You've repeatedly claimed that some facts support the creationist position. Again, you can either find an example that isn't ridiculously wrong, retract your absurd claim, or keep pulling a "Jane" by doing neither. Since you probably won't surprise us on this account, perhaps lowered expectations are in order. Earlier, you claimed:
Just one example: The fact that radiometric dating relies on certain assumptions has been one of their favorite talking points. Are those assumptions reasonable? I think so. But they ARE assumptions, and that is a fact. Therefore, there do exist facts that can be said to support (or at least not refute) the creationists' arguments.
...I replied by saying "No, isochron dating only relies on nuclear decay rates being constant, which has been confirmed by SN1987a, etc. Try again." and your response was "Okay, maybe it was a bad example."
Any example may be a bad example, so that wasn't a retraction. Your example actually was a bad example, and anyone who understood my point would have the intellectual integrity to admit that without weasel words. So perhaps my website was down; here's the relevant part:
Isochron dating results of old rocks depend only on nuclear decay rates being constant in time. Isochron dating isn’t dependent on initial quantities of elements, and the analysis method automatically produces error bars on the obtained age. The oldest rocks we have agree that the Earth is 4.55 billion years old, plus or minus 100 million years or so.
Just to be clear, we can’t be sure that nuclear decay rates are exactly constant.
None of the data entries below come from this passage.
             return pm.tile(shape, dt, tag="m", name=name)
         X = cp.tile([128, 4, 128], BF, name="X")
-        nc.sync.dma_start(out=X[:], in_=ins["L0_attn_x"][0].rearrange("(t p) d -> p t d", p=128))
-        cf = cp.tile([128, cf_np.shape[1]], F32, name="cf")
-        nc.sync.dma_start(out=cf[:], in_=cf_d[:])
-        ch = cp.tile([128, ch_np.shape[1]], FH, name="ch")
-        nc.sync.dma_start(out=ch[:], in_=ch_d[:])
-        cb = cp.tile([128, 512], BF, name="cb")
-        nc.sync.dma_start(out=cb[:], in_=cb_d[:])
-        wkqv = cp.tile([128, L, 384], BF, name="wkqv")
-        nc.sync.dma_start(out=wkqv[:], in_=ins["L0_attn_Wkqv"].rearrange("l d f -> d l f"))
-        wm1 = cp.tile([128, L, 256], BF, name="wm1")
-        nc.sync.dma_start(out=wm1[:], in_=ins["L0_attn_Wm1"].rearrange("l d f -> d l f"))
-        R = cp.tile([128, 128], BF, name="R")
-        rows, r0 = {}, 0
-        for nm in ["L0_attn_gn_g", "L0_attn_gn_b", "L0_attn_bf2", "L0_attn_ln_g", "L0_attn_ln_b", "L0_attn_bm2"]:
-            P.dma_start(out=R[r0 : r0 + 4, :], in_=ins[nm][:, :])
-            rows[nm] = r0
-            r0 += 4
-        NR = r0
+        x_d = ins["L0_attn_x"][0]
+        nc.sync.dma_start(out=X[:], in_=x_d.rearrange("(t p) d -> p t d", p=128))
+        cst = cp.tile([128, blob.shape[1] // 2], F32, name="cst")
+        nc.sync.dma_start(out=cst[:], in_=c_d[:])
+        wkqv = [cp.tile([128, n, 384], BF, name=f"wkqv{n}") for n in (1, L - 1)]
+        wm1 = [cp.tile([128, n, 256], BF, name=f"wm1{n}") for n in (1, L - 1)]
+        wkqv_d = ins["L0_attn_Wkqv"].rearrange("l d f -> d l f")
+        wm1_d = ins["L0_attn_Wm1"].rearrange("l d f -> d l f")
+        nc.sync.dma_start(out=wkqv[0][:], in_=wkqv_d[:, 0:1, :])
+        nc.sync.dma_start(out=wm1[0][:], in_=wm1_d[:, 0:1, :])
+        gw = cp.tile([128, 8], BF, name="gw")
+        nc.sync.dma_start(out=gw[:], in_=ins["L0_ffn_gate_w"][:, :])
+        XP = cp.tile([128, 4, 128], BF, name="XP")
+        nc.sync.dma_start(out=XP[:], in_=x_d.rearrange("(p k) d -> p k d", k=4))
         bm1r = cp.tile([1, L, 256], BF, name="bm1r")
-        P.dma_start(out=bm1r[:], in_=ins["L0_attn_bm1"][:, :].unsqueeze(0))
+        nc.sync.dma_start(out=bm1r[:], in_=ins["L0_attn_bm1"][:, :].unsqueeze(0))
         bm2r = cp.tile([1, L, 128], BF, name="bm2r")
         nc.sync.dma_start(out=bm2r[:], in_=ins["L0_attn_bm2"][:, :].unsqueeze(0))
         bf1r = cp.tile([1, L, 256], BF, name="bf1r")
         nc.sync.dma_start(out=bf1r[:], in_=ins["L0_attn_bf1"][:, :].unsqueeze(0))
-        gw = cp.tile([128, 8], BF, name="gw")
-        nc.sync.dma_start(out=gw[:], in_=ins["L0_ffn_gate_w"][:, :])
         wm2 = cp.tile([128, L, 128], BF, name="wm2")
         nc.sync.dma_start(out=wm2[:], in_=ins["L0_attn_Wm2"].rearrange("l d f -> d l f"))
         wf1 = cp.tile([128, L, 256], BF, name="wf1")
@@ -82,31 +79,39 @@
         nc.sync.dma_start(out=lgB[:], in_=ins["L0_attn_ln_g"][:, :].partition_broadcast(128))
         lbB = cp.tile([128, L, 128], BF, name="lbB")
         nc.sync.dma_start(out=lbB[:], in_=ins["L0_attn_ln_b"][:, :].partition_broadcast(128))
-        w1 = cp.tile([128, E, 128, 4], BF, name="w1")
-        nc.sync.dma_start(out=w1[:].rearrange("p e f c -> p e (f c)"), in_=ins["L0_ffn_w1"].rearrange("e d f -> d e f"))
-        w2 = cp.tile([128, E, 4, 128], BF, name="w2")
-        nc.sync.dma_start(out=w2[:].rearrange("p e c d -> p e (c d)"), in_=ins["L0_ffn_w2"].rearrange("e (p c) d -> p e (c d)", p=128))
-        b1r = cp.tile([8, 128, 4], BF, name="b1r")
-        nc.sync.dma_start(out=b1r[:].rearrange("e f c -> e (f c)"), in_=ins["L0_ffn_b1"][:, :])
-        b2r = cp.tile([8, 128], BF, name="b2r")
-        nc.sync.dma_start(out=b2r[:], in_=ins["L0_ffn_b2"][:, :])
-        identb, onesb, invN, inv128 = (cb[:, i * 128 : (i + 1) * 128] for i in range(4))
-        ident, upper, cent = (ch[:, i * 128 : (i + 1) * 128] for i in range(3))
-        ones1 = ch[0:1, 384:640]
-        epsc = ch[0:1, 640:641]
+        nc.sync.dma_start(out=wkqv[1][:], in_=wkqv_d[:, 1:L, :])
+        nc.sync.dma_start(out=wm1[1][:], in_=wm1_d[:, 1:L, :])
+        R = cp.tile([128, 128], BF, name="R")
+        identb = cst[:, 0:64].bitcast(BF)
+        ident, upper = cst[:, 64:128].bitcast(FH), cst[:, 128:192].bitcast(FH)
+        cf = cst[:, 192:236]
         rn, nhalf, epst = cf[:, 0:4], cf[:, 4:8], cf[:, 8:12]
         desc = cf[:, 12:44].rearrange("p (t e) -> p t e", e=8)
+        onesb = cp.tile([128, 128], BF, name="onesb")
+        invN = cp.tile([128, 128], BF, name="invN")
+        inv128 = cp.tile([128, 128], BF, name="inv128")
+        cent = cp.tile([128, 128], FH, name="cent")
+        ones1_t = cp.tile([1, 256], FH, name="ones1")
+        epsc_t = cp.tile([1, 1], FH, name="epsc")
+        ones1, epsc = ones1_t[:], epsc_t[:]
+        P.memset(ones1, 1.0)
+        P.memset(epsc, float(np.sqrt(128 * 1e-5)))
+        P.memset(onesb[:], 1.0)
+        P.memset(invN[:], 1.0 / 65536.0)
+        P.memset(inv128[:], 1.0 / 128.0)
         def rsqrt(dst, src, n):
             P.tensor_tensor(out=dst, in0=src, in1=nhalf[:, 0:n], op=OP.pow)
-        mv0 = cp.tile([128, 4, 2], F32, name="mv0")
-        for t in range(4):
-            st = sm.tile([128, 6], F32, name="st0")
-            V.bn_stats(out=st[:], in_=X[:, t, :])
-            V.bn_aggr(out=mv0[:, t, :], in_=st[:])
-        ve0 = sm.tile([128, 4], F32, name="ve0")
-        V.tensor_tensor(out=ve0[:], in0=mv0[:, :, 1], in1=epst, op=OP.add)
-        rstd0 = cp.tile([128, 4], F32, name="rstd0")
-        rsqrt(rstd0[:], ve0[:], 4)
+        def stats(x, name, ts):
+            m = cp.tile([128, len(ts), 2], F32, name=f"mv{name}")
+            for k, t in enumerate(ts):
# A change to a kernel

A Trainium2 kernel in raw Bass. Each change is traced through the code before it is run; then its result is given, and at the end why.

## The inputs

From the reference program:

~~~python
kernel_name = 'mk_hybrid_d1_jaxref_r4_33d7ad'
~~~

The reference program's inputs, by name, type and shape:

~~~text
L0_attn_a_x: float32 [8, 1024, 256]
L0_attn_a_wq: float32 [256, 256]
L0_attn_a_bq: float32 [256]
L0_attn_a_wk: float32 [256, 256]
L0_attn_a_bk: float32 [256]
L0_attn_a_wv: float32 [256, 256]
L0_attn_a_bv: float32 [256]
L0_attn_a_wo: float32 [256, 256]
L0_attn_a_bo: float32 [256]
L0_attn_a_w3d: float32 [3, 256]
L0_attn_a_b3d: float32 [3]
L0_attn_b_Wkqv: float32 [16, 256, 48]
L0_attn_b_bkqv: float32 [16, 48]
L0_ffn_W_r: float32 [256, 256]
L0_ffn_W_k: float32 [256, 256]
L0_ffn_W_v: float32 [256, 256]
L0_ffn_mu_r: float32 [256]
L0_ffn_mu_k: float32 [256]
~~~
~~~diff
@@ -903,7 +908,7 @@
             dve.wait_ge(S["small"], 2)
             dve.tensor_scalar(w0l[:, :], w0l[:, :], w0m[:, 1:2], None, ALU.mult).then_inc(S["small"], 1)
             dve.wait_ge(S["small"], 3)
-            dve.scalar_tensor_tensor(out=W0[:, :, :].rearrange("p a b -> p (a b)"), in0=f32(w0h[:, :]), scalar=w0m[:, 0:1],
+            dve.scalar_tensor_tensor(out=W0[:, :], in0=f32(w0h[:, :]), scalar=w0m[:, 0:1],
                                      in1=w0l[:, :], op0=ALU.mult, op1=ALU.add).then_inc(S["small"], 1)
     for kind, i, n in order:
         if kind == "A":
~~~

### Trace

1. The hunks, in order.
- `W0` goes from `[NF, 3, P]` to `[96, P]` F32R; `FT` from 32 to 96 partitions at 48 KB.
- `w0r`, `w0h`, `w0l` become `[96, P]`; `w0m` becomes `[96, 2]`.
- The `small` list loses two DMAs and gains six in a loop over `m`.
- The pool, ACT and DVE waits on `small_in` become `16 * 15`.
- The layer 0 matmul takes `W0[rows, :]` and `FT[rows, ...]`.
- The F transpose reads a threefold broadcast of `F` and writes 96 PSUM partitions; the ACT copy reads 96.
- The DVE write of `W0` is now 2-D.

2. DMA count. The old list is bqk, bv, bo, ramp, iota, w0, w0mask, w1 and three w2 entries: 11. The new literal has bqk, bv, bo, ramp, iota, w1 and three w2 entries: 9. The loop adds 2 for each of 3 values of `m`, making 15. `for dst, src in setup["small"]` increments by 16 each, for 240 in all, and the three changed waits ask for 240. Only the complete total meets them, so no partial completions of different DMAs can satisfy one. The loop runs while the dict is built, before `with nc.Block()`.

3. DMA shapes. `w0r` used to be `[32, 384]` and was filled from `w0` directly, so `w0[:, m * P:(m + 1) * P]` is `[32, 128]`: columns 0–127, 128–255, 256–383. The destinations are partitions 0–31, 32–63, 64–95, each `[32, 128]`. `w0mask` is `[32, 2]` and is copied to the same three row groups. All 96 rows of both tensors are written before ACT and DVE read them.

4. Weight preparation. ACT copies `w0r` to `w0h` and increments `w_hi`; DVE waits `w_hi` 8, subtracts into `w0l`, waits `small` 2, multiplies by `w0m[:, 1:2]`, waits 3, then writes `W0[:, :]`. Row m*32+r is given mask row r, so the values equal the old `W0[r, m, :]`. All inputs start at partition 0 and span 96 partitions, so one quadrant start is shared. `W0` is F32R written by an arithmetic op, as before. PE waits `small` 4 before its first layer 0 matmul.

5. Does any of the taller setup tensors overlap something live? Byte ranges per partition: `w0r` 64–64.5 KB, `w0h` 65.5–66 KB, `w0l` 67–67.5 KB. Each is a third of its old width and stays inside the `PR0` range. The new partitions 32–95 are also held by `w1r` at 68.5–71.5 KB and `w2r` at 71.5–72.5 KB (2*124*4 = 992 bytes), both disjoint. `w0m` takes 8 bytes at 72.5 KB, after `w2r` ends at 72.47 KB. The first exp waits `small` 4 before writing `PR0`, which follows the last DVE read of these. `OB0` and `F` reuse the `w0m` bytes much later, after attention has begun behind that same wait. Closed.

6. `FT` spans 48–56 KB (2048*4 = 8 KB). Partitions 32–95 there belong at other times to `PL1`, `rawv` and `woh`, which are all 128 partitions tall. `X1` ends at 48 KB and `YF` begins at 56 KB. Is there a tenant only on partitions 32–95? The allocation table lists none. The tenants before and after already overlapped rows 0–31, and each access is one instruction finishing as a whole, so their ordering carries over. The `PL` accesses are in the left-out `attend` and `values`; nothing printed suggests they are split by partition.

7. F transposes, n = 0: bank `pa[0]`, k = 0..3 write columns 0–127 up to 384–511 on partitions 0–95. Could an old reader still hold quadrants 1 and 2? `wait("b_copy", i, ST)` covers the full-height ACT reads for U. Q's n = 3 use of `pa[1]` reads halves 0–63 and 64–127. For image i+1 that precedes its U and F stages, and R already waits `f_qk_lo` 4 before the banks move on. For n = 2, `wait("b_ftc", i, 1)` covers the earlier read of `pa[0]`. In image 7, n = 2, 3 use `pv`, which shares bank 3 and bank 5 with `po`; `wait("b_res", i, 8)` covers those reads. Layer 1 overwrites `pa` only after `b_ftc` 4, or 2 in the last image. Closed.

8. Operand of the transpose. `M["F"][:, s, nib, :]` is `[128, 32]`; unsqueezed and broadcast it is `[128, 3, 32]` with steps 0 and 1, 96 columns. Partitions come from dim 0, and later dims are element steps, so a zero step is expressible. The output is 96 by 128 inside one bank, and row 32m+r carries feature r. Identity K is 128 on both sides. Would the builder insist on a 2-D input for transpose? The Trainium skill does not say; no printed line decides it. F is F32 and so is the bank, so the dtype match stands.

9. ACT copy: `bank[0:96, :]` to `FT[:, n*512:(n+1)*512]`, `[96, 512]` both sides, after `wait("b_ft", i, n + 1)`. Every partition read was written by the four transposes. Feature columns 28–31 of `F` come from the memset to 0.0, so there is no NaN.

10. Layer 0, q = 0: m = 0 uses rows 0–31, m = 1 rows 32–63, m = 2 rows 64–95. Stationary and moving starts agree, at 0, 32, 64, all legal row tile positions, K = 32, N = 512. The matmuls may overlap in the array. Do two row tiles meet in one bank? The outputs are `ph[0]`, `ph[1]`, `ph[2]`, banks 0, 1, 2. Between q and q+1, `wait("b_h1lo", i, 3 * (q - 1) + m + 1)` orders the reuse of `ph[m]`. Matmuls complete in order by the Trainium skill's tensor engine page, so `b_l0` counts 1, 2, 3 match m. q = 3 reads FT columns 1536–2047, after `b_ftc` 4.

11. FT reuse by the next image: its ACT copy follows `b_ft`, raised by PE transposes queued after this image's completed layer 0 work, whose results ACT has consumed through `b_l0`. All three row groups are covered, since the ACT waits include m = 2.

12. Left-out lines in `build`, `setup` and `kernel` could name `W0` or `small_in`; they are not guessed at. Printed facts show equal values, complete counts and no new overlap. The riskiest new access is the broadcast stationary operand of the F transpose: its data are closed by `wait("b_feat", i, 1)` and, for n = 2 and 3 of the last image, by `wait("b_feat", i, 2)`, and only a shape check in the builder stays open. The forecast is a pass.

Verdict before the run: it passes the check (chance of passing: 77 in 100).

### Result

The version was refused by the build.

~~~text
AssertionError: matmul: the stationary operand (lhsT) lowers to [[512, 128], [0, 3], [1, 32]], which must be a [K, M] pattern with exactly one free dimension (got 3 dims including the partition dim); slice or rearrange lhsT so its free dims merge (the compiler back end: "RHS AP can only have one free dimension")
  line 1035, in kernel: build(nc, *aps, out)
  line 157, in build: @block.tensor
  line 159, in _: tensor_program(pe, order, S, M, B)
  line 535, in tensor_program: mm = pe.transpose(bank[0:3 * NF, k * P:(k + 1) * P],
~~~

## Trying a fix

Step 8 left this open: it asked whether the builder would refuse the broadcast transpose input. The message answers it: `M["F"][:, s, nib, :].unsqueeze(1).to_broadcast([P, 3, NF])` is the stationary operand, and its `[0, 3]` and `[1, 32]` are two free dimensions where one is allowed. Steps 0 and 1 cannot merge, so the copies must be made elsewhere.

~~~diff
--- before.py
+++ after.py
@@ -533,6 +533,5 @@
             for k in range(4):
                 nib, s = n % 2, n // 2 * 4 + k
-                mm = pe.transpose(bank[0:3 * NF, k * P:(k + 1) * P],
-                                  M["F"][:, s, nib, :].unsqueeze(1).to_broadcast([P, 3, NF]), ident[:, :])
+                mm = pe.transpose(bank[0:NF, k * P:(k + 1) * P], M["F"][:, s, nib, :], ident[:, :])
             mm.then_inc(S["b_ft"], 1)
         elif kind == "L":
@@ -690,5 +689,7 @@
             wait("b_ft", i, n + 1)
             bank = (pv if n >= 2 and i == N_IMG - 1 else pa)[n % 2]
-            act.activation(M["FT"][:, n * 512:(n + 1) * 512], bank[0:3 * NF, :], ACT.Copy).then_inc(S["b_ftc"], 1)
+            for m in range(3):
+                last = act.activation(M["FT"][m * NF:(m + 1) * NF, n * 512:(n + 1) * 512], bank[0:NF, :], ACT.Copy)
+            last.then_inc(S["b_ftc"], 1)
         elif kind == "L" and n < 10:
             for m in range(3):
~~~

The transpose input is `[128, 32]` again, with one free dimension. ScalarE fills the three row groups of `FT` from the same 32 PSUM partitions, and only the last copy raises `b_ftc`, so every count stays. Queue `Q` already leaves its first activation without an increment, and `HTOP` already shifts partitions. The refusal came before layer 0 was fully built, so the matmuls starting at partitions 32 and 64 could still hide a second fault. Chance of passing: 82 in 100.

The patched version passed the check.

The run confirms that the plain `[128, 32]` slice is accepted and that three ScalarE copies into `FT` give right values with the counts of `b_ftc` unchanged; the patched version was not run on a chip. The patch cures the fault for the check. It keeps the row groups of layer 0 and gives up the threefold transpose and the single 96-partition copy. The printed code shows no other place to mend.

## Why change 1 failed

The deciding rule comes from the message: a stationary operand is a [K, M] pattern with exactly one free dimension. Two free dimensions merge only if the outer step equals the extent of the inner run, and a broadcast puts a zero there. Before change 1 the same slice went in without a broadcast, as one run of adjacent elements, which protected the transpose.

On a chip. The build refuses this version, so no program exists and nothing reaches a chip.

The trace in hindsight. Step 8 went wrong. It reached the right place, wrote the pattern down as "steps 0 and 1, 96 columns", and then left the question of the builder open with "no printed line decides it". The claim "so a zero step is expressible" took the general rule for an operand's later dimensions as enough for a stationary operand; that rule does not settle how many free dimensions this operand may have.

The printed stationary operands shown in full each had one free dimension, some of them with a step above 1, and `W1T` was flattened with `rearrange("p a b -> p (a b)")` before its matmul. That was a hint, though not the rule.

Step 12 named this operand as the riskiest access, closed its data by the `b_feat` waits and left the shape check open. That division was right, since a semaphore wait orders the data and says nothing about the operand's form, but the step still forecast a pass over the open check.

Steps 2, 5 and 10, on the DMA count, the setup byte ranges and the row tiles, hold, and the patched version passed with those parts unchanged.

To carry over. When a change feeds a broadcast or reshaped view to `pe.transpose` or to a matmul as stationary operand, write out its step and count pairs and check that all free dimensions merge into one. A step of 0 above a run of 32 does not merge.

But experiments have placed constraints on the size of any variation in decay rates:
- Supernovae produce many radioactive elements which slowly decay after the explosion. At first they shine brightly in a spectroscopically unique manner, but over the course of several weeks they fade to half their previous brightness. The amount of time it takes the brightness to fade is a direct measurement of the nuclear decay rate. The best example is supernova 1987A, which lies ~169,000 LY away. That means that when scientists looked at that light in 1987, they were measuring the nuclear decay rate as it was around 169,000 years ago. The results were experimentally indistinguishable from current decay rates, and have been confirmed by similar experiments on SN1991T, which is 60,000,000 light years away.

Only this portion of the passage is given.